Если ностальгия связана с географией, достаточно купить билет на самолёт или поезд и добраться до знакомой двери. Но если она обращена ко времени, все дороги односторонние, все двери заперты и ни одна не ведёт назад. За десять лет в Гонконге я стал странником во времени. Вернувшись к порогу Тайбэя с тяжёлым багажом воспоминаний, обнаружил: золотой ключ потерян, и я сам остался снаружи.
Даже когда я стучу, дверь открывает чужой человек — холодный и нетерпеливый.
«Тогда зачем ты перебрался в Гаосюн? — спросил друг. — Ты там вообще кого-нибудь знаешь?»

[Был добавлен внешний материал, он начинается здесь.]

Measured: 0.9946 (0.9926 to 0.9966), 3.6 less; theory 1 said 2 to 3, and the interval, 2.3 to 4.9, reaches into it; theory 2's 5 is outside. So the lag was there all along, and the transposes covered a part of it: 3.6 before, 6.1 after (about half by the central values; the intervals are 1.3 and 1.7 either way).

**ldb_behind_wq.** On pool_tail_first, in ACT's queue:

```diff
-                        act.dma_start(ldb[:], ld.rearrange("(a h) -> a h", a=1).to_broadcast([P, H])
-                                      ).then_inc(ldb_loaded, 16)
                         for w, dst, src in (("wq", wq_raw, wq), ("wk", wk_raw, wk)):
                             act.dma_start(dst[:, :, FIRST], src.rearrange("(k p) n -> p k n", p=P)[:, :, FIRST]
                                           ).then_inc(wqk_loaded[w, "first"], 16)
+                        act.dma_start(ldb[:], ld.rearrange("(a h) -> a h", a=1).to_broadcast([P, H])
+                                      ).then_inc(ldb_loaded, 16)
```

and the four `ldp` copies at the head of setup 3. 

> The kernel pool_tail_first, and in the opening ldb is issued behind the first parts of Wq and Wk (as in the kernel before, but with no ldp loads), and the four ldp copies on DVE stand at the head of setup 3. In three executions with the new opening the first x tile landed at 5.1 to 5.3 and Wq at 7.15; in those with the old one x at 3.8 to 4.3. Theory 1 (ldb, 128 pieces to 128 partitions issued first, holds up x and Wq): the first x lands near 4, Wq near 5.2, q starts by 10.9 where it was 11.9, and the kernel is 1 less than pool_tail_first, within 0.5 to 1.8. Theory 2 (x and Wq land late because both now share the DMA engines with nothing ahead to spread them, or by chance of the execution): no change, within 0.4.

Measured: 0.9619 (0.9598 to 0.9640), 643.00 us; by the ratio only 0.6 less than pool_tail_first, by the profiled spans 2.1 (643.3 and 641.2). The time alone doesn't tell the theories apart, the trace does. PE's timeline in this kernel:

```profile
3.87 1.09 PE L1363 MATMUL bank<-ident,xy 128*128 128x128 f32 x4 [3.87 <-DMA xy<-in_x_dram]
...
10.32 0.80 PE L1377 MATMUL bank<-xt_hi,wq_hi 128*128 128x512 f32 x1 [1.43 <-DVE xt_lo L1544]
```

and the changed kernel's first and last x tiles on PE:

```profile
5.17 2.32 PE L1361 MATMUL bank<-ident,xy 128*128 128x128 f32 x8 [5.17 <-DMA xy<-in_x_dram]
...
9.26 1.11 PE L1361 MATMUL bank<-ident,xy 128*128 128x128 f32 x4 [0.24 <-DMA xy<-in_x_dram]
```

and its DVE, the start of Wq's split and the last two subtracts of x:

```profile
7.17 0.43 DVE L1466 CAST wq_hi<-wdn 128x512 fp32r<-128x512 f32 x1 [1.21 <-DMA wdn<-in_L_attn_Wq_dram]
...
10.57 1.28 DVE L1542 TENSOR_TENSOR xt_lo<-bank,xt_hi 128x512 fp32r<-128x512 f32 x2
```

«Гаосюн не знал меня молодым, — ответил я, — а я не знал его прежним. Значит, терять нечего и можно начать сначала. С Тайбэем иначе: его прошлое слишком глубоко во мне, а настоящее слишком переменилось. Тайбэйская котловина — моя долина эха; бесконечные отголоски окружают и преследуют меня, закручиваясь в вихрь воспоминаний».
Два
Переулок у улицы Сямэнь, конечно, по-прежнему существует. Тайбэй сильнее всего изменился на северо-востоке; на юге ковши экскаваторов разрушили гораздо меньше. Если вся Тайбэйская котловина — большая долина эха, то этот извилистый переулок — малая, в которой до сих пор отдаются мои давние шаги. Мой «родной переулок», переулок 113, соединяющий улицы Сямэнь и Тунъань, всё ещё на месте. У него богатая литературная история. В 1950-х примерно в середине находилось общежитие газеты «Новая жизнь», где часто можно было встретить Пэн Гэ. Некоторое время в конце переулка жил Пан Лэй. В эпоху «Литературного журнала» дом издателя Лю Шоуи служил одновременно редакцией; он стоял в другом маленьком переулке у улицы Тунъань, по диагонали от выхода из нашего. Поэтому в окрестных улочках нередко звучали оживлённые споры Ся Цзяня и У Луциня: разгорячённое лицо первого резко контрастировало со спокойным взглядом второго. Старый дом Ван Вэньсина в японском стиле прятался в тени деревьев в самом конце улицы Тунъань, у её пересечения с Шуйюань. До него можно было дойти пешком, и я часто бывал там. Разумеется, это происходило задолго до событий «Семейных перемен». Позже в переулок 113 переехала и семья Хуан Юна; между нашими домами было всего несколько шагов. Один порыв ветра одновременно раскачивал листья в обоих дворах.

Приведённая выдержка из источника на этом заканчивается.